Direct naar artikelinhoud
InterviewGlenn Reynders (EnergyVille)

‘Een warmtepomp past in meer huizen dan je denkt’

Glenn Reynders: 'Door de verhouding tussen gas- en elektriciteitsprijzen te beïnvloeden, kan de overheid warmtepompen aantrekkelijker maken.’Beeld RV - ThinkStock

Eén lichtpunt in de energieduisternis: door de hoge gasprijzen worden duurzamere warmtepompen een aantrekkelijker alternatief, blijkt uit een nieuwe studie van EnergyVille. ‘Een warmtepomp past in meer woningen dan mensen denken’, zegt Glenn Reynders (VITO/EnergyVille).
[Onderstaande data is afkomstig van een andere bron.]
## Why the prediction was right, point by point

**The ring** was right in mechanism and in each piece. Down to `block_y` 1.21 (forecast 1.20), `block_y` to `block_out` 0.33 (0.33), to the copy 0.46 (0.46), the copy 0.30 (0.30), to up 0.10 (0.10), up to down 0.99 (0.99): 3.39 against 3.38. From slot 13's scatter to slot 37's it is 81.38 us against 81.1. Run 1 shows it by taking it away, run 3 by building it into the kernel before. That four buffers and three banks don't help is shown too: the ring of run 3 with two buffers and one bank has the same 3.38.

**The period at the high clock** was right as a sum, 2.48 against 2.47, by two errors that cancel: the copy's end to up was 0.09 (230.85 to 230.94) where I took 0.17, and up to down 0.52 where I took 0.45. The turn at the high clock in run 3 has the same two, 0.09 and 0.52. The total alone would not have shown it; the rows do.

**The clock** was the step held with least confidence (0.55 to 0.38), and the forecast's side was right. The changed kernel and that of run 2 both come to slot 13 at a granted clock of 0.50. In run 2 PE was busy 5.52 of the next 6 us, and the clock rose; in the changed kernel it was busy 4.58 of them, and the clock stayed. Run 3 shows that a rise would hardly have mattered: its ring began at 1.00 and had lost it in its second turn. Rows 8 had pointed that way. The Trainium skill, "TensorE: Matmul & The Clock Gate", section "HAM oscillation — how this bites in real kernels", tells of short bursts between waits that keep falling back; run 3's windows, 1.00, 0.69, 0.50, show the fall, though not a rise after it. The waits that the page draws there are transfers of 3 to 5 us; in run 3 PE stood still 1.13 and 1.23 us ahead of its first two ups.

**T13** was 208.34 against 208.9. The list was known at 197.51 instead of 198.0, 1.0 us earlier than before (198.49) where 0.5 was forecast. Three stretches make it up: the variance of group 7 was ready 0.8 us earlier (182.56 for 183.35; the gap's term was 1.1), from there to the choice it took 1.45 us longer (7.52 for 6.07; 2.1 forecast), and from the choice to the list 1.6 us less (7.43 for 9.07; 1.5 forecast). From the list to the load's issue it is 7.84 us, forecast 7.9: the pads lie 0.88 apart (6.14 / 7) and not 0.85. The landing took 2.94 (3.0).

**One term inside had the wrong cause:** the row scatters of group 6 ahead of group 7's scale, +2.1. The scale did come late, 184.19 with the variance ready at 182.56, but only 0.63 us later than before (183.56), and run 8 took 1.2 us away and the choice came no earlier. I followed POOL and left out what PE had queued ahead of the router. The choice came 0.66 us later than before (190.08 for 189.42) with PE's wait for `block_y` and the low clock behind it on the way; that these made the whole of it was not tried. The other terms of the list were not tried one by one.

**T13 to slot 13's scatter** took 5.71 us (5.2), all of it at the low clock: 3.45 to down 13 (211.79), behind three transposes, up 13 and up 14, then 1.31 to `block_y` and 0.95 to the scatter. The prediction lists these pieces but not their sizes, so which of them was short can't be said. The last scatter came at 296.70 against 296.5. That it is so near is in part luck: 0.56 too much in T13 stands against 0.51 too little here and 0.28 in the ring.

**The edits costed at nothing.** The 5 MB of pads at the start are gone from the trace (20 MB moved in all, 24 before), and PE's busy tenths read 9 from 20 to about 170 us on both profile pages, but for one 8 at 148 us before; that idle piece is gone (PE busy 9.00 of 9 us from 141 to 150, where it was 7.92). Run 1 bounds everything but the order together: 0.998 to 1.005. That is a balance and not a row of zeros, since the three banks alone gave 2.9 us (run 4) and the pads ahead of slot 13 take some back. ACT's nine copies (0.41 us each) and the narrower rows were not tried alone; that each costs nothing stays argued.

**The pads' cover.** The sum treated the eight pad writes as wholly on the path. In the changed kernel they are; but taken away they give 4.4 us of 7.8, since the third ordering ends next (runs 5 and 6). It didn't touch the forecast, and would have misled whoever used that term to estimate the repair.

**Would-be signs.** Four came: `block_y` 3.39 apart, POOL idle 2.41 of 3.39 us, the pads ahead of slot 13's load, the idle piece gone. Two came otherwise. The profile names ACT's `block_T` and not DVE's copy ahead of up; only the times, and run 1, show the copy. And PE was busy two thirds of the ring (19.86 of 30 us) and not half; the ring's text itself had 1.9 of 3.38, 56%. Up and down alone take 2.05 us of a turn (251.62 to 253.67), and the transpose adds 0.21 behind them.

Wat hebben jullie precies onderzocht?

“We zijn nagegaan wat de invloed is van de recente evolutie in de energieprijzen op de terugverdientijd van warmtepompen, en wat er nodig is om die rendabel te maken. We gaan uit van een matig geïsoleerde woning, met een warmtevraag van 12.000 kilowattuur (kWh) per jaar, en een gemiddelde investeringskost van 12.000 euro voor een warmtepomp, en 4.000 euro voor een gascondensatieketel.

“Puur vanuit duurzaamheidsoogpunt zijn warmtepompen een goede keuze. Ze werken op elektriciteit en zijn erg efficiënt. Zelfs wanneer een warmtepomp werkt op elektriciteit van een gascentrale, leidt dat tot minder CO2-uitstoot.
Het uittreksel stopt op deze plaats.